The last discussion of the day descended most deeply into the realms of philosophy of culture and history. This panel featured Marci Shore and Yaroslav Hrytsak and was moderated by Krzysztof Czyzewski, who introduced with words about the need to create a positive vision, a horizon for tomorrow, while maintaining faith in the great power of what is small. Shore spoke of her position as a historian who looks a bit from outside, from outside Europe, which entails that questions about Central European identity are particularly difficult for her. She invoked the poem "nothing bad even happens here" by Wiktoria Amelina, while beginning a story about trauma, ghosts chased away and being erased, which returns and haunts memory again and again. Through the story of Russian historical narratives, psychological repression and denial categories, the historian reached the essence of a very concrete ethic, which is based on the responsibility to speak the truth, always, at all times. For Shore, that which is positive and alive, is related to the great gift of people to create something new, to create from nothing. This is also how Maydan can be understood, as a kind of flash that allows one to see that something else is possible, because, after all, it has already happened, it has come into existence, even if only in the blink of an eye. In a similar vein, Yaroslav Hrytsak spoke, thinking about the thin, fragile limits of historical memory, which has the power to act both as a medicine, a remedy, and as a poison that infects the present and the future. Ukrainian history, filled with extreme, radical violence, virtually devoid of a mythical time, a golden age that would lie somewhere in the past, leans even more towards utopia, towards the imagination of a new, different world. In Hrytsak's story, Ukraine, is also a very diverse country, unable to be locked into one dominant narrative, rather a place of different stories and histories, and this is, after all, an important affliction of Central Europe.

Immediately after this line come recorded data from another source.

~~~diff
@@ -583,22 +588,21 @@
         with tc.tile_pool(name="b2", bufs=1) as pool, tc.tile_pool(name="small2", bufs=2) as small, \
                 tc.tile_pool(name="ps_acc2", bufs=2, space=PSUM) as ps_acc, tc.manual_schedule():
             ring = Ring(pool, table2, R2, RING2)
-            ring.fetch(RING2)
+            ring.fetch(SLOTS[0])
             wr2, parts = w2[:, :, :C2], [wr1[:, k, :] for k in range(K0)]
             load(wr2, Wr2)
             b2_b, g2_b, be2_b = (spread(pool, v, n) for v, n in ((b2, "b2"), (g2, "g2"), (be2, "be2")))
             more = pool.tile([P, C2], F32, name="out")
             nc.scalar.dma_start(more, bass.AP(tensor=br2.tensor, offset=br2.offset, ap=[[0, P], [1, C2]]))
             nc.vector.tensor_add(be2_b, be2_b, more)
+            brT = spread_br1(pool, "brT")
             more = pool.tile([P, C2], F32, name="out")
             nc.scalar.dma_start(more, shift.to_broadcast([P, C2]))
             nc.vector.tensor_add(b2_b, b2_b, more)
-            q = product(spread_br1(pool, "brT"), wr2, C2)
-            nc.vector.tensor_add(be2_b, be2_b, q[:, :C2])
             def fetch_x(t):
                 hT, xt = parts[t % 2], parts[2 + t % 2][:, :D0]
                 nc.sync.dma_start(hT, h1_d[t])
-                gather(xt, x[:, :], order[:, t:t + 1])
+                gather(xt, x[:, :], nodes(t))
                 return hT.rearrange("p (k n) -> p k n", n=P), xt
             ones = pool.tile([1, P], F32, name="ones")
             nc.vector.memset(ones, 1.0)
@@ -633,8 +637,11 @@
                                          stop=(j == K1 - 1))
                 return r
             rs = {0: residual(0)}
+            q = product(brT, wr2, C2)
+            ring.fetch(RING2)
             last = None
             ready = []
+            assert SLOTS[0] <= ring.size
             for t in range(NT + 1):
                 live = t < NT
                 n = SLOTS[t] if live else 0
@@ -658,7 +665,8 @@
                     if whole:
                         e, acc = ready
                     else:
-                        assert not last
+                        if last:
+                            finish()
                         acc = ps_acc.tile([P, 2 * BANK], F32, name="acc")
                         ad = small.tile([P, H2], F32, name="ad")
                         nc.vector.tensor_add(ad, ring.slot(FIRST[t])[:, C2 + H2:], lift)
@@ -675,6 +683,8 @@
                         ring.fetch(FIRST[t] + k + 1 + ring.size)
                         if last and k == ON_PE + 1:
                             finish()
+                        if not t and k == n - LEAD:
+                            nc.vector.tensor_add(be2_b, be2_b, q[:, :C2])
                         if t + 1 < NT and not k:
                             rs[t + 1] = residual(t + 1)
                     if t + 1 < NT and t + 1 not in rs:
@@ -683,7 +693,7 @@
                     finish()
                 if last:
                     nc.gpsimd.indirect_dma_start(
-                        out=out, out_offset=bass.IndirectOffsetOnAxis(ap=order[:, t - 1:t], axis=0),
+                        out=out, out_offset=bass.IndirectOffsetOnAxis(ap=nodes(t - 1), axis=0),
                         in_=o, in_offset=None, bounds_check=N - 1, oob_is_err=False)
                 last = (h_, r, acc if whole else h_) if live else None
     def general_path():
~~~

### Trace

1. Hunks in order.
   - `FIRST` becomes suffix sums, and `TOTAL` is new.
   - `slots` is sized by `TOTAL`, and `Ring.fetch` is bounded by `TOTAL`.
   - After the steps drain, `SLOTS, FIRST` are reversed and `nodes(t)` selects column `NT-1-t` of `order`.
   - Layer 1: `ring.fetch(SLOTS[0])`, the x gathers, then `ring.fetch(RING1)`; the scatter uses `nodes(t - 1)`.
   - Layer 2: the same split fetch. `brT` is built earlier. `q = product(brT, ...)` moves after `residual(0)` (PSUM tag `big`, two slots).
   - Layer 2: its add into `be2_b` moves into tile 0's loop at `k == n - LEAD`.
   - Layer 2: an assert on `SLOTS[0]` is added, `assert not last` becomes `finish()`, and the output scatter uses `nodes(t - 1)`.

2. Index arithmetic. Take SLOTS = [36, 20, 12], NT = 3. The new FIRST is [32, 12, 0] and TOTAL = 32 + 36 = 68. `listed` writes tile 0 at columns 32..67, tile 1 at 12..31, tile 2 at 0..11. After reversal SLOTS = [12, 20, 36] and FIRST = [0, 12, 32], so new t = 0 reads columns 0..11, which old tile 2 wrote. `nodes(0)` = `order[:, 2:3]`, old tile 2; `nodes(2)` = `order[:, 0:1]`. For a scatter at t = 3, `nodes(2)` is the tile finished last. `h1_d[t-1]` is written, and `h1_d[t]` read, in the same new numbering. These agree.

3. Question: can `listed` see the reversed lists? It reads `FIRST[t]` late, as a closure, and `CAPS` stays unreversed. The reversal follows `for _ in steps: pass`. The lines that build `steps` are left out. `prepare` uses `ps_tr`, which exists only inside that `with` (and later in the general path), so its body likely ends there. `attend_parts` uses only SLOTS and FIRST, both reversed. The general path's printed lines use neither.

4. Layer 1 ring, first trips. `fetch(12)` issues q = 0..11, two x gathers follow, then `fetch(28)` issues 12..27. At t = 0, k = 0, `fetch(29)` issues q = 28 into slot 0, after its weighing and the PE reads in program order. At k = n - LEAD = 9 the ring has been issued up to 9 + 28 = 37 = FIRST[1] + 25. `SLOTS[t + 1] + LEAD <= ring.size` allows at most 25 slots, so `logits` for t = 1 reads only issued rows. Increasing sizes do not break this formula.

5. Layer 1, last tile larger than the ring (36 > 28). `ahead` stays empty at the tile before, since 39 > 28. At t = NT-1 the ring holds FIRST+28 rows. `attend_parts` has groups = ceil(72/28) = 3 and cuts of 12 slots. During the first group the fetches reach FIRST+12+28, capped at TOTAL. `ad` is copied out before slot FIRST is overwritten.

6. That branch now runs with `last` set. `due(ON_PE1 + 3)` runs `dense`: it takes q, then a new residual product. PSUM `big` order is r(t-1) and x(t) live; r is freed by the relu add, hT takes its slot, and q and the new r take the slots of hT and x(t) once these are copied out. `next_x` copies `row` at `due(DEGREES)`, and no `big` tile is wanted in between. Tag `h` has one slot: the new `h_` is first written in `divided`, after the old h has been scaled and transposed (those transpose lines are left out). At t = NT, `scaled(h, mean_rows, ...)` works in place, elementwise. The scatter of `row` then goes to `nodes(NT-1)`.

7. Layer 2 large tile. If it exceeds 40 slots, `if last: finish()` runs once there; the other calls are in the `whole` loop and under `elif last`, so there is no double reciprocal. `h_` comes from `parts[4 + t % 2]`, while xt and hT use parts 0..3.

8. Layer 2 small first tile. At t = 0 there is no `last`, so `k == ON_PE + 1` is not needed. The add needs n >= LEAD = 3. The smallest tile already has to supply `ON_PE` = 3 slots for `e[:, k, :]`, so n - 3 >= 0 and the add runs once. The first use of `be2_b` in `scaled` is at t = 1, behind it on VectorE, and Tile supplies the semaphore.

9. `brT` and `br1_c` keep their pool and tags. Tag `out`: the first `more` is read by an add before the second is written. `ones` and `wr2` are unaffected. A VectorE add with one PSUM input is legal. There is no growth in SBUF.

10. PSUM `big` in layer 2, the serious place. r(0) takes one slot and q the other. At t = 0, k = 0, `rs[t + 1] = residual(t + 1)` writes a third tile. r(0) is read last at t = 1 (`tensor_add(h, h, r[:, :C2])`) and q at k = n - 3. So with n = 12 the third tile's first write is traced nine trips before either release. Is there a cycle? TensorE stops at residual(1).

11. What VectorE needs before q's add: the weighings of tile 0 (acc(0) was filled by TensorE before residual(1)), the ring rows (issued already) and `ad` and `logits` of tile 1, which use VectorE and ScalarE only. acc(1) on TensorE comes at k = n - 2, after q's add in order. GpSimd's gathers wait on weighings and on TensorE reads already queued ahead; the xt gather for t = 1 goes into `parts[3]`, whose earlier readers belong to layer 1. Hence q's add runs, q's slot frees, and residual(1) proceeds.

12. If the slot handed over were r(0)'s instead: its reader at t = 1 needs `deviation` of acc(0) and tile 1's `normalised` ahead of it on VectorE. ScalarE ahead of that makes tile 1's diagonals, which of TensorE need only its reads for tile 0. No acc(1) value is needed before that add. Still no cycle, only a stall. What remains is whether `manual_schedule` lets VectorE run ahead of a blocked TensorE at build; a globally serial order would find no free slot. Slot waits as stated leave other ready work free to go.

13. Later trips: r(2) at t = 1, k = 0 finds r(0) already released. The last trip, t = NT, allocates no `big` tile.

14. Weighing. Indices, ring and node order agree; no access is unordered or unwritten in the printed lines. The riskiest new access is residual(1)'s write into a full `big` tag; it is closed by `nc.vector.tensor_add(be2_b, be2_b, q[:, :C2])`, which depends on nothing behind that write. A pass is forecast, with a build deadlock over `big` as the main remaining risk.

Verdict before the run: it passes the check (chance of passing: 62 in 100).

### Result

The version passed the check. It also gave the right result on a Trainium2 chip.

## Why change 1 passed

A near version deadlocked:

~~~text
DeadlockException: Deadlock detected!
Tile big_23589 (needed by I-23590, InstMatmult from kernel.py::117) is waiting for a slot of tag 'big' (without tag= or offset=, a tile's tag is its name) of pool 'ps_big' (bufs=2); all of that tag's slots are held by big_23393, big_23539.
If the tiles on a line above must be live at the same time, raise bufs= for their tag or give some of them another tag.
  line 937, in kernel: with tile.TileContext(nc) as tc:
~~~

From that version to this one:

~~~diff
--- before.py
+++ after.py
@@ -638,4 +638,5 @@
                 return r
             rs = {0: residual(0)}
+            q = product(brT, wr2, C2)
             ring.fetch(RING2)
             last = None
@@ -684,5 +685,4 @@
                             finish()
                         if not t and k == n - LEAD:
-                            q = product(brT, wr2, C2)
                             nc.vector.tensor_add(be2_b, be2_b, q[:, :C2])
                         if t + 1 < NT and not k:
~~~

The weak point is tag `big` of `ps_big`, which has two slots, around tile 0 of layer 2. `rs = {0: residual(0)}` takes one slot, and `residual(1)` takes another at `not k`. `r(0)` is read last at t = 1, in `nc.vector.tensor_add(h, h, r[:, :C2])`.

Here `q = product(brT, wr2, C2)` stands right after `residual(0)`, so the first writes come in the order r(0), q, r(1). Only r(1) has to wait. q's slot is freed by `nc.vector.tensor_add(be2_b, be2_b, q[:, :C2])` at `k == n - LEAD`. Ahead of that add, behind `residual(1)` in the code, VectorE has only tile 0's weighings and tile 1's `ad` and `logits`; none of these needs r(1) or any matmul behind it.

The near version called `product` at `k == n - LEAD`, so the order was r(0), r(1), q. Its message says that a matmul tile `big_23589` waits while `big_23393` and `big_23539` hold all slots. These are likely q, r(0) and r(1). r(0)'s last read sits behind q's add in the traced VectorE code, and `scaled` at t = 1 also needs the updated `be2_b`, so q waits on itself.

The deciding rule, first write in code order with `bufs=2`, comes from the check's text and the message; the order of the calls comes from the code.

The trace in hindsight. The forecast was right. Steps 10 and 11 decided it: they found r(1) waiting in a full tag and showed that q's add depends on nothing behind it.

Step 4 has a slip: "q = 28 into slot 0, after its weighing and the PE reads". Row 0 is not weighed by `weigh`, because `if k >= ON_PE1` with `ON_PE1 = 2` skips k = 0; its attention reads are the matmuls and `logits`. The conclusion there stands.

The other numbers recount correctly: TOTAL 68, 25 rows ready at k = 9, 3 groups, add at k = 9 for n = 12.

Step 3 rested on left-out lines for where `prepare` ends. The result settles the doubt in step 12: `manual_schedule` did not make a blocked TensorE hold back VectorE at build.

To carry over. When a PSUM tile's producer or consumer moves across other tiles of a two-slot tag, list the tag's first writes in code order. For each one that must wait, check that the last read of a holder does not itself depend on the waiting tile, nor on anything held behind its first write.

The Transcarpathian region, Uzhhorod, is today the heart of Europe, a place where the thought and idea of the center of this world has special strength. Remote on the map of the country, it remains safe, lying at the very central European borders, and is free from the direct aggression consuming Ukraine. But all of this is also a story about the fluidity of those borders, a war that easily shatters them, a Central Europe whose real energy can be to bridge "beyond," to create a world and change beyond what seems possible. It is in Uzhhorod that Ukraine's path toward the new is seen more clearly and distinctly, where pragmatism meets the vision of change, a new horizon that surpasses today's tragedy of war and a past filled with violence. Thoughts, ideas resounding at the meeting, a celebration of Europe Day, circulated in this space of tomorrow, participants speaking in Ukrainian, Polish, English led reflection on Central Europe, which has its history of ideas, but, faced with the dilemmas of modernity, today's violence, resistance, needs a completely new language. The day ended with Café Europa event, in a small użhorodz cafe we listened to Ukrainian, Armenian, Polish, English, Georgian, Belarusian poetry, each carried in its own native word. Raphael Roginski's music seems to bring these worlds together in a single story, the guitar tracks sculpting a space full of tension, vague energy, movement and memory in the powerful silence that fell after the sounds of poetry. I guess it is the listening that has the most of utopia in it, always open remains sensitive to new emotions, thoughts, ideas that are born in this fluid relationship between the world and the one who listens to it.